Requirement:
Your answer should consist of the lines in the data below that contain "bias".

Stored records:

======

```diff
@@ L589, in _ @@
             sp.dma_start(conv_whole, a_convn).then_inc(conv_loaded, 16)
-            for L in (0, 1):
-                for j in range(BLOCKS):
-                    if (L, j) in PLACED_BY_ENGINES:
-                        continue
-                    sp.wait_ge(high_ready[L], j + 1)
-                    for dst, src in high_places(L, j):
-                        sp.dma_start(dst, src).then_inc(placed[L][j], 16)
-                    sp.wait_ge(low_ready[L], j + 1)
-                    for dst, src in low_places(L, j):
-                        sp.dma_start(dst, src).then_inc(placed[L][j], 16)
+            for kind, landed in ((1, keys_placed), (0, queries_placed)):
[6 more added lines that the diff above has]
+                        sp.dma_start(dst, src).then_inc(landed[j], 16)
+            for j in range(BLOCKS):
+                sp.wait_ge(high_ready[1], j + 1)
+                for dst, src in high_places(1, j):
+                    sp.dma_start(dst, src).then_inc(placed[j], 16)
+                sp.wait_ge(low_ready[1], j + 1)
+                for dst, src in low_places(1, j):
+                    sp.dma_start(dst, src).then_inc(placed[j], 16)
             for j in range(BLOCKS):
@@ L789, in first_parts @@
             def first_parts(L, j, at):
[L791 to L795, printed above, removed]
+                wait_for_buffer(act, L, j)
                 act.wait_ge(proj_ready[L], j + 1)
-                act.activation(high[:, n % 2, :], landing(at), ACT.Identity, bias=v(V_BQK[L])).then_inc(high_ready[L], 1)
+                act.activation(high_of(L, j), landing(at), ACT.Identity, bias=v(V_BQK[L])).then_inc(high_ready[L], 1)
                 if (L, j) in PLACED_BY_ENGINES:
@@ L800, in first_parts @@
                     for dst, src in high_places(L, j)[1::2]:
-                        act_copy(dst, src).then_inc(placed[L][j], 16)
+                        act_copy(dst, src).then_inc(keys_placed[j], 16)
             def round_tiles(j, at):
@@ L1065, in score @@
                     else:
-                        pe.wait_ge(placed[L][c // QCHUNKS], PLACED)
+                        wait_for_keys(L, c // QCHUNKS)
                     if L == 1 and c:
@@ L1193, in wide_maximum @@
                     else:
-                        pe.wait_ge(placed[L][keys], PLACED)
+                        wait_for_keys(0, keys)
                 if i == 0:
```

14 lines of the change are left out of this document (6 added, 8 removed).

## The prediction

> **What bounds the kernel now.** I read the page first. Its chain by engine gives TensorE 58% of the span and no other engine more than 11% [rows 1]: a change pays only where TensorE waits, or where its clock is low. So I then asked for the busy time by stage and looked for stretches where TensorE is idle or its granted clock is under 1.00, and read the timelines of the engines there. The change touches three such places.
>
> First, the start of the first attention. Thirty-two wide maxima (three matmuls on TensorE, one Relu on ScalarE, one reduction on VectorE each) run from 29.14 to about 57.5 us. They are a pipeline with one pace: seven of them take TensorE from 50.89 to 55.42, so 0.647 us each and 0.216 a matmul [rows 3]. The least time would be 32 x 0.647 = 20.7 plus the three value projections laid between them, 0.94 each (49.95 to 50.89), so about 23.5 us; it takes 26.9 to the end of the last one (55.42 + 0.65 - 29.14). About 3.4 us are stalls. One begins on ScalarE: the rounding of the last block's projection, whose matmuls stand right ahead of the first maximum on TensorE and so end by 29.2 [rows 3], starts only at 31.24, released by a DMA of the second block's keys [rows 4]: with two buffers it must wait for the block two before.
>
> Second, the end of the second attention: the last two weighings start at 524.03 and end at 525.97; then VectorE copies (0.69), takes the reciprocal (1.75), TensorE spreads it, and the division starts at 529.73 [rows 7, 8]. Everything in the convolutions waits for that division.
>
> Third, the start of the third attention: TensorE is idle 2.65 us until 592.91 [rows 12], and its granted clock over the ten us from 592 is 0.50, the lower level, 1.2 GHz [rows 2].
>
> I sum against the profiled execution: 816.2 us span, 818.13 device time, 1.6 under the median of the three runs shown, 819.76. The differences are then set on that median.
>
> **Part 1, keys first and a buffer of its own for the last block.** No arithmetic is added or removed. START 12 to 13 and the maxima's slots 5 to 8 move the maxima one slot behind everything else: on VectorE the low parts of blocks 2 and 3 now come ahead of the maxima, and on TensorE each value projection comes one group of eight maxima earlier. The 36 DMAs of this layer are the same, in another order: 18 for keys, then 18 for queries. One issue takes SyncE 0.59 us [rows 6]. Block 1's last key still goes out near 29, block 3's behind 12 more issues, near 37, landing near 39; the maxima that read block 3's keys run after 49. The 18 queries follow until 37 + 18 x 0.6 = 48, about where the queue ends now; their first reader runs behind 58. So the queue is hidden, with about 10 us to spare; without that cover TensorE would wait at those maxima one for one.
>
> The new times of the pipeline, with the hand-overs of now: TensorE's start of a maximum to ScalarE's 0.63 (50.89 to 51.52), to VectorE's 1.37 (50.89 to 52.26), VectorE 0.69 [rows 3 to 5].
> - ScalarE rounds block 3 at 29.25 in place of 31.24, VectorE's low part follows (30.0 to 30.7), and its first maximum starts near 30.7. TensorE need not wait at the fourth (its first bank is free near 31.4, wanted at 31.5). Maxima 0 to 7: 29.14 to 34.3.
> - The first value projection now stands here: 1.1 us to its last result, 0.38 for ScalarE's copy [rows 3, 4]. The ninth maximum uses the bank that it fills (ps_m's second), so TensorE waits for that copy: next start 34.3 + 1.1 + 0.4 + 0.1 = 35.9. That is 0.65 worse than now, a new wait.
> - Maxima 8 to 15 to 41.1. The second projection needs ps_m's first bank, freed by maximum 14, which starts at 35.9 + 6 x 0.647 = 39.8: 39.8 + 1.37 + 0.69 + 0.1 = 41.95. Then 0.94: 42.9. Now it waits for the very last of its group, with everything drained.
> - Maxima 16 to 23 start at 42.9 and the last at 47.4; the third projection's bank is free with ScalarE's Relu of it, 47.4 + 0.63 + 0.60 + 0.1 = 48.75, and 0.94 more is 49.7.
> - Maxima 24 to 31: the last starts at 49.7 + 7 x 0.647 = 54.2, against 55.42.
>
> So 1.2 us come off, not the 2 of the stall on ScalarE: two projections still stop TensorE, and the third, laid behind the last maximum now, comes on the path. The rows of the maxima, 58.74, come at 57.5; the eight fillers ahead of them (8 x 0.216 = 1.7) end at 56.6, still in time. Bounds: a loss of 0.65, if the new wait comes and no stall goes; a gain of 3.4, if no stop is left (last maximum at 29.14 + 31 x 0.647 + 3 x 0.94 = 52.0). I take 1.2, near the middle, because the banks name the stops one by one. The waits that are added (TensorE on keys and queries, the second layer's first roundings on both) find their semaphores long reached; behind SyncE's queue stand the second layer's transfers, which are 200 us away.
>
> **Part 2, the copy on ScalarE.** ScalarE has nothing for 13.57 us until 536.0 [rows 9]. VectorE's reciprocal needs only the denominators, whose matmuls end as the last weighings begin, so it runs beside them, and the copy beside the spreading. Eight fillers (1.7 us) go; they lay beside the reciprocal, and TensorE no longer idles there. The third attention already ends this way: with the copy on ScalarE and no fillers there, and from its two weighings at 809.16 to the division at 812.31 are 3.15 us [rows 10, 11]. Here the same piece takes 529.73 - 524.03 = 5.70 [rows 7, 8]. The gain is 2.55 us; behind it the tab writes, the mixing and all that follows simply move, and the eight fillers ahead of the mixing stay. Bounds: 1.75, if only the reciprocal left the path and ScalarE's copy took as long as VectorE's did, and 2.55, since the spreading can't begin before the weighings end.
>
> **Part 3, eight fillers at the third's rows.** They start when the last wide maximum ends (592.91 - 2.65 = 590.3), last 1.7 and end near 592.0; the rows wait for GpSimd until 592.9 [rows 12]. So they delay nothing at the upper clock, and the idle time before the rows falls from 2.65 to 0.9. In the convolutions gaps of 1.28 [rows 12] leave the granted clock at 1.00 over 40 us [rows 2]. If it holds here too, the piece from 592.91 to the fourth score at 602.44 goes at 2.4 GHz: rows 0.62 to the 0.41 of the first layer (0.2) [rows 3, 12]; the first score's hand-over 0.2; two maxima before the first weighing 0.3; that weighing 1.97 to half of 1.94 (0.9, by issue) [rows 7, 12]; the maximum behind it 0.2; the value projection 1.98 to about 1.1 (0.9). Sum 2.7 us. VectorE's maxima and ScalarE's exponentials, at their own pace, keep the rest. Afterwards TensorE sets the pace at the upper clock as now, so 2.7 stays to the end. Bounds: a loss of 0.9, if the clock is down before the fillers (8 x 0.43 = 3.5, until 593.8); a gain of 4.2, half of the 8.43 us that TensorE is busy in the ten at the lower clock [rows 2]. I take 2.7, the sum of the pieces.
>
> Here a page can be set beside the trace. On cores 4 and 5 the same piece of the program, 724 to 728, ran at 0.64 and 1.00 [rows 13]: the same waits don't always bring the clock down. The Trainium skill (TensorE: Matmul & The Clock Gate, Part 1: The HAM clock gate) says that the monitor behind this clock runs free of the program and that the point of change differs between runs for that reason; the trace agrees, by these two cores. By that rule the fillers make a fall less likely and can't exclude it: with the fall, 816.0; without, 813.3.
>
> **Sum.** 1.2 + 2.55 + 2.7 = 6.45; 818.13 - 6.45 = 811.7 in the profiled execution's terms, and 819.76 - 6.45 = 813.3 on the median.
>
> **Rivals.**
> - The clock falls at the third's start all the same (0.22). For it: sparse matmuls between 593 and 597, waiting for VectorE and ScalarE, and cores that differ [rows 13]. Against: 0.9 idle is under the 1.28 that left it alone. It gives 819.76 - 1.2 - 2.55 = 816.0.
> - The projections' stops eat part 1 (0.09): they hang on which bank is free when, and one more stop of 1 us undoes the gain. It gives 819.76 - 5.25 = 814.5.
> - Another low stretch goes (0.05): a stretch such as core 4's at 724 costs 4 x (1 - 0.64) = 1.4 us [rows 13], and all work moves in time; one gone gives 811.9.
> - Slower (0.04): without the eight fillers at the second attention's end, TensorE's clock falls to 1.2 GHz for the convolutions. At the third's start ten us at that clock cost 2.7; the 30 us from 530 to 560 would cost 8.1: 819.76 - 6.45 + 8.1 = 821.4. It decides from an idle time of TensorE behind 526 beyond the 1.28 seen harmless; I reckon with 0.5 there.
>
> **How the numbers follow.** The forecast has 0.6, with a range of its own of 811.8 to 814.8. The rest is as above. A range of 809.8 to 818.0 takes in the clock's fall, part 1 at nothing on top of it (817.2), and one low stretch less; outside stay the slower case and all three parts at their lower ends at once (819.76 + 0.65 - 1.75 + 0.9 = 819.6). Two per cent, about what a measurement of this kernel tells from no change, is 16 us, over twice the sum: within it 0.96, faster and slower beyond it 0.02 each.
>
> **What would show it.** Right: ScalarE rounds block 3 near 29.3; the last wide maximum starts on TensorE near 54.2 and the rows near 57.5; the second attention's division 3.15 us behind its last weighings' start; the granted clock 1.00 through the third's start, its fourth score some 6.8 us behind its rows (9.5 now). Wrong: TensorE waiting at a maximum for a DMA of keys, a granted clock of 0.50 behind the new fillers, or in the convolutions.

======

Written solution:
-                act.activation(high[:, n % 2, :], landing(at), ACT.Identity, bias=v(V_BQK[L])).then_inc(high_ready[L], 1)
+                act.activation(high_of(L, j), landing(at), ACT.Identity, bias=v(V_BQK[L])).then_inc(high_ready[L], 1)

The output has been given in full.